By Katherine Gibson (The Cascade) – Email

Print Edition: May 7, 2014

The new RCMP firing range will find its home across the street from the Trades and Technology Centre. (Image: UFV flickr)
The new RCMP firing range will find its home across the street from the Trades and Technology Centre. (Image: UFV flickr)

Students will no longer have to study to the sound of gunshots at UFV’s CEP campus when construction starts on a new indoor firing range in fall of 2015. 

Currently, the RCMP uses an outdoor firing range across from the new Agricultural Centre of Excellence, a training facility UFV agreed to preserve when it bought the property in 2006. 

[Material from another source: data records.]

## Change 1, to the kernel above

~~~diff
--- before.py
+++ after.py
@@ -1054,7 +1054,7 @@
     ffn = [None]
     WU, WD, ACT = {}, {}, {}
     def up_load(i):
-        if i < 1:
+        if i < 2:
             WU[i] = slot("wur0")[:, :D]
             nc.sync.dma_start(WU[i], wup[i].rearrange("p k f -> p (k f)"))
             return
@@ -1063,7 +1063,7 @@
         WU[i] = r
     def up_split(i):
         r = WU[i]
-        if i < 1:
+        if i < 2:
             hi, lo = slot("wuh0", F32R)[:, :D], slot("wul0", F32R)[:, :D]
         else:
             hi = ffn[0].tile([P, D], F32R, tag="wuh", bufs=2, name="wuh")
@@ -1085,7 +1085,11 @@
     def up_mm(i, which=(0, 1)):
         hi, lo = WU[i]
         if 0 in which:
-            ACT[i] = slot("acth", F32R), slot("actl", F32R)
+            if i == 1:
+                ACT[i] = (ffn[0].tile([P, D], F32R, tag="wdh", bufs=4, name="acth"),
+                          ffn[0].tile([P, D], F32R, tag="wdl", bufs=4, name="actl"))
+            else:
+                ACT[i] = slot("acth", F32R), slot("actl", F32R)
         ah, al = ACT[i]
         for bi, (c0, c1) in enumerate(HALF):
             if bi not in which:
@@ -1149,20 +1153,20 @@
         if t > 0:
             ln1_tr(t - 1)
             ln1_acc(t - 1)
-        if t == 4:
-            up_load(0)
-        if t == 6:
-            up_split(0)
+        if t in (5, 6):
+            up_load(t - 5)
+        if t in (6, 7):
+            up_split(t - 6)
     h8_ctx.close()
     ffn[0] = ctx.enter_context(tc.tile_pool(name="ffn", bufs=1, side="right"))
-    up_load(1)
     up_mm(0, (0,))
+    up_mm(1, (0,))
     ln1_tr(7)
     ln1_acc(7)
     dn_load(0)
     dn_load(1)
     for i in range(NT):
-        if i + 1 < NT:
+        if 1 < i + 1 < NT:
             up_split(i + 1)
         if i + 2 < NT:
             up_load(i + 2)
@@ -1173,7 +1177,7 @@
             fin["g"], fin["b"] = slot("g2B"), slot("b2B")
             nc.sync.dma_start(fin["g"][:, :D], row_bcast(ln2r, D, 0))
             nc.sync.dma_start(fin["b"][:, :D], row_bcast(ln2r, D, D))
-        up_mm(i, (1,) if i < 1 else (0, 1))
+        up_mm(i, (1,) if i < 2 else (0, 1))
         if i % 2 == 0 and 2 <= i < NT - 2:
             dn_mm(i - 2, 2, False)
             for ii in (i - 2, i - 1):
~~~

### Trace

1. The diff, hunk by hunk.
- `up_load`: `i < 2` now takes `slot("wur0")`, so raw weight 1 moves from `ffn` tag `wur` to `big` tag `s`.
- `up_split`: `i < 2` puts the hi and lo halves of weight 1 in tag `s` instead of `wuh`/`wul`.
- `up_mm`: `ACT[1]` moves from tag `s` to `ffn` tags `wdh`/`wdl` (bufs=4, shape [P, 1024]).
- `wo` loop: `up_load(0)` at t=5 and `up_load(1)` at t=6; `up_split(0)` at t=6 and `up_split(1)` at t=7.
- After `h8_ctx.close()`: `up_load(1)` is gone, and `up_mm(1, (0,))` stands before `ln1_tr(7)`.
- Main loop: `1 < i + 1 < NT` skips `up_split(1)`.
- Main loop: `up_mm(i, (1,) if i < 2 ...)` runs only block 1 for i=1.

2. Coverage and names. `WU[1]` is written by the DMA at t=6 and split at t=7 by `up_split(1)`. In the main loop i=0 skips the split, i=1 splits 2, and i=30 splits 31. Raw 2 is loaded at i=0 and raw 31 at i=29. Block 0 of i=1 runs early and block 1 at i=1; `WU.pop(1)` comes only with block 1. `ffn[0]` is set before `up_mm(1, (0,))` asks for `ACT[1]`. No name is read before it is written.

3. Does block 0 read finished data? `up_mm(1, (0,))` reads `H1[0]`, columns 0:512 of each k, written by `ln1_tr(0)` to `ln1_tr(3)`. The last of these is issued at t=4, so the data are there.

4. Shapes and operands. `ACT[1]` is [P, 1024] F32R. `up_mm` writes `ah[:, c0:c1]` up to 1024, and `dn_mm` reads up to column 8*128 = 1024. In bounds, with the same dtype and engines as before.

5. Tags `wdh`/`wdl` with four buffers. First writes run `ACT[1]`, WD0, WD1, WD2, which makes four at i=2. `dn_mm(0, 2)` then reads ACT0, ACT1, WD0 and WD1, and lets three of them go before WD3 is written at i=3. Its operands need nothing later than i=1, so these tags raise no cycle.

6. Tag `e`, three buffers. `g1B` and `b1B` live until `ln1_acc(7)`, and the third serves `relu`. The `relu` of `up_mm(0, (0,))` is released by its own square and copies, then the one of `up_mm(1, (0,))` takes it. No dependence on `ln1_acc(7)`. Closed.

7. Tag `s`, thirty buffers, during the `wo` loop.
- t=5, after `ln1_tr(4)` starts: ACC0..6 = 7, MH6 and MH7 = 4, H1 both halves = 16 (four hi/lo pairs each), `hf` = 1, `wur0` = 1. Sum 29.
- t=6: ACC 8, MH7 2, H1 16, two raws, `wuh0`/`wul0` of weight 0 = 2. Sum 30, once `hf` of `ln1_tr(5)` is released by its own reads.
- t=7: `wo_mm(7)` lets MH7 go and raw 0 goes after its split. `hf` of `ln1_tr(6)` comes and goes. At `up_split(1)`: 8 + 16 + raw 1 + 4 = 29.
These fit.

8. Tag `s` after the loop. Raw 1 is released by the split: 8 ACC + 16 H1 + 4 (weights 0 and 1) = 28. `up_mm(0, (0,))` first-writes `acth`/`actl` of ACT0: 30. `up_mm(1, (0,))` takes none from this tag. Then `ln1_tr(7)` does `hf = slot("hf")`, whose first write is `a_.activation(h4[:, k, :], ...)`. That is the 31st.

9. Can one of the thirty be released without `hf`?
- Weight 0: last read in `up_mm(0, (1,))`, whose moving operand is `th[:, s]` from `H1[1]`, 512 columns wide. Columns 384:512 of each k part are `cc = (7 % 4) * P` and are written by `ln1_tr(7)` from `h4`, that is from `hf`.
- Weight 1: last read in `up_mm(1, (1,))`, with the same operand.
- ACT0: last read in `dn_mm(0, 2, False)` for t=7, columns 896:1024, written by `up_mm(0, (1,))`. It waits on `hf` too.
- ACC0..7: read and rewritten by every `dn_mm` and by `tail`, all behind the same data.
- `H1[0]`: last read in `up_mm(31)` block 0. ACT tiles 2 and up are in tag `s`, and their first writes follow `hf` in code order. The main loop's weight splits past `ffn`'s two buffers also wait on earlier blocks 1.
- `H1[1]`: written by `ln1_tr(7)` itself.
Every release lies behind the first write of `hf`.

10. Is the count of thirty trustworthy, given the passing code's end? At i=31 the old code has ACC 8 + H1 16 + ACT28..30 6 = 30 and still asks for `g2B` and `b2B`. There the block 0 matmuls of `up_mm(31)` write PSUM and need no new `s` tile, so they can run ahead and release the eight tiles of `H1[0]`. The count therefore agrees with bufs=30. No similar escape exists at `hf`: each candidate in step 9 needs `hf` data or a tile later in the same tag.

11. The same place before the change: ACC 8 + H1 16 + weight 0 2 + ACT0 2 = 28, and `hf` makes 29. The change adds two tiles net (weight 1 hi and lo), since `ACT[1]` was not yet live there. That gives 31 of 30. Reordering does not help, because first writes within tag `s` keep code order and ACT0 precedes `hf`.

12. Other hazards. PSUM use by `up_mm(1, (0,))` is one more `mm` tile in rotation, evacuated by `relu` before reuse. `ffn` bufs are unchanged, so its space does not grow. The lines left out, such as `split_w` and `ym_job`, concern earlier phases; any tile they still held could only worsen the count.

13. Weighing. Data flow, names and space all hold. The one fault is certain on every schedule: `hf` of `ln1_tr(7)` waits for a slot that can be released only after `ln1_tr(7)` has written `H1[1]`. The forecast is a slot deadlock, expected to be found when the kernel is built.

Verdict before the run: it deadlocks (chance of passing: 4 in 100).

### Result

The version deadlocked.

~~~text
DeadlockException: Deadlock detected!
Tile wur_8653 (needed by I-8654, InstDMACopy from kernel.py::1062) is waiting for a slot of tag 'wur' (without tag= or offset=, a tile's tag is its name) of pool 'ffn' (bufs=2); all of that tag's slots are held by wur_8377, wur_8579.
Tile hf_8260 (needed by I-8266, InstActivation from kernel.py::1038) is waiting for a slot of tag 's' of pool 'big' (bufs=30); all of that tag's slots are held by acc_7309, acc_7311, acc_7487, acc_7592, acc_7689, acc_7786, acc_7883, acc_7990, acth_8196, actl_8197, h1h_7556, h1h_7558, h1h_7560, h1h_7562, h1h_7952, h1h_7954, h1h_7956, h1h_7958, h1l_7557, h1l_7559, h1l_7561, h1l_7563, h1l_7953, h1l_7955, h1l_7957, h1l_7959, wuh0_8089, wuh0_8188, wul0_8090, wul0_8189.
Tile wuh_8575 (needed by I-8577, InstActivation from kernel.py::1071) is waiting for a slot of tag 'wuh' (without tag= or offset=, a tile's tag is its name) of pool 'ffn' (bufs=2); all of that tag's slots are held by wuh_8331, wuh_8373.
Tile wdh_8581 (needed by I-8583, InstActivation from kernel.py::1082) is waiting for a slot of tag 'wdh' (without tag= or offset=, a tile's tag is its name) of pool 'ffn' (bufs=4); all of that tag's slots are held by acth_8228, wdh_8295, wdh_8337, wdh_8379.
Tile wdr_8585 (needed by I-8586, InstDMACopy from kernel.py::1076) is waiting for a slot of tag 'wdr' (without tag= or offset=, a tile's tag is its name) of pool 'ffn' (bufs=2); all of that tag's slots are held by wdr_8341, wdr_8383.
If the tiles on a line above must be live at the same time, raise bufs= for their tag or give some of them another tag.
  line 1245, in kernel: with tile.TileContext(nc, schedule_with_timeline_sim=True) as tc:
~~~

Although UFV has worked hard to moderate the effect of the firing range on campus, soundproofing windows and negotiating a ceasefire during exam periods, executive director of facilities and campus development Craig Toews notes that the firing range is not conducive to academic life. UFV has been lobbying for years to have an indoor firing range built, which Toews emphasizes is a group effort supported by all parties involved. 

“[UFV] has been lobbying for the common cause,” Toews says. “The [RCMP] commander, the commissioner, our local MPs — they’re all onboard with trying to get an indoor firing range because [an outdoor range] isn’t consistent with … a university campus.” 

Toews has spent years collecting complaints from students, faculty, and the public to convince Ottawa of the importance of funding a new indoor firing range. Combining these complaints with additional factors, such as the presence of animals now on campus in the agricultural building, project lobbyists were finally able to persuade the federal government and a few months ago the project was funded. 

When construction begins in 2015, the firing range will be moved across from UFV’s Trades and Technology Centre. While the range will still be on campus, Toews says that the move will not affect the students’ quality of learning in these buildings.

“The firing range doesn’t pose as much of a problem with the Trades and Technology Centre because a lot of the trades students are working in fairly noisy environments [already],” he notes. “Part of their safety equipment is earplugs.” 

The Chilliwack Economic Partners Corporation (CEPCO) will also be taking the lead in developing this project, working with local groups and labor forces to ensure that building will be done in a timely and effective manner. Noting that Ottawa was initially hesitant to give a local group control over the project, Toews believes that CEPCO’s management role will ultimately allow government funds to be used in the best way possible. 

“The fact that CEPCO is taking the lead on the project is a really positive piece of [the puzzle] because they work in the private world and can deliver the project much quicker and much more economically than, say, Government Canada’s Public Works,” Toews concludes. “From [UFV’s] perspective, we’re excited that they’re leading it … because we know that local players will be delivering. They know all the dynamics here and all the contractors and sub-trades to leverage [this project] locally.”